SUBJECT: Ph.D. Proposal Presentation
   
BY: Brendan Nichols
   
TIME: Monday, February 22, 2017, 11:00 a.m.
   
PLACE: Love Building, 295
   
TITLE: Exploiting ambient noise for coherent processing of mobile vector sensor arrays
   
COMMITTEE: Dr. Karim Sabra, Chair (ME)
Dave Trivett (ME)
Dr. Julien Meaud (ME)
Dr. Costas Arvanitis (ME)
Dr. Justin Romberg (ECE)
 

SUMMARY

Locating and tracking sound sources underwater has utility in many fields whose interest lies in the ocean, particularly military defense and environmental research. A passive, mobile array of directional vector sensors is a promising platform suited for this task, provided the locations of the sensors can be accurately known, especially to reach the achievable array gain offered by coherent processing methods. However, a submerged sensor which must rely on dead-reckoning often lacks such positional accuracy. Coherent processing of the recorded ambient noise (including both diffuse background ambient noise and discrete sources of opportunity) between sensors could provide a means to localize an inaccurate array, ultimately improving the array’s tracking performance.
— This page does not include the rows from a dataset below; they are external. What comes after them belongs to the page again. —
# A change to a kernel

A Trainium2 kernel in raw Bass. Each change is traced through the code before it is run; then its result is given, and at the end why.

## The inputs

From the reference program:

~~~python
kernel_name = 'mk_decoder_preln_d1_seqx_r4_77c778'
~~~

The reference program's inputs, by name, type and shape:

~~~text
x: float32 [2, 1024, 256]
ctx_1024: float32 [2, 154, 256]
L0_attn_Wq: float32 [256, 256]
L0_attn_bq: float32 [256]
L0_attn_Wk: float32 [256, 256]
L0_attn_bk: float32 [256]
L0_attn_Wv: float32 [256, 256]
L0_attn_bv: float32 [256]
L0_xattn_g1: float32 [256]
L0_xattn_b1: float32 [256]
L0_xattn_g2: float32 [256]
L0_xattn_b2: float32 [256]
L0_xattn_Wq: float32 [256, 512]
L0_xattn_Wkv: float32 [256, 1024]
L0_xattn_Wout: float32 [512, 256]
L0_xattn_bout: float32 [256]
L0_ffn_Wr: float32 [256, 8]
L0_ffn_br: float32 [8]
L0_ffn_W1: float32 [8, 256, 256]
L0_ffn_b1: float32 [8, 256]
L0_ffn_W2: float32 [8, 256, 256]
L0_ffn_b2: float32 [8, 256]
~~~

To investigate this approach, the proposed research will focus on three aspects of the tracking problem: 1) the at-sea validation of a mobile volumetric vector sensor array platform, composed of drifting nodes, suitable for recordings of ambient noise, 2) the signal-processing methodology to perform self-element localization of this mobile volumetric array using ambient noise, and 3) the performance study of this array for source localization and tracking using coherent processing.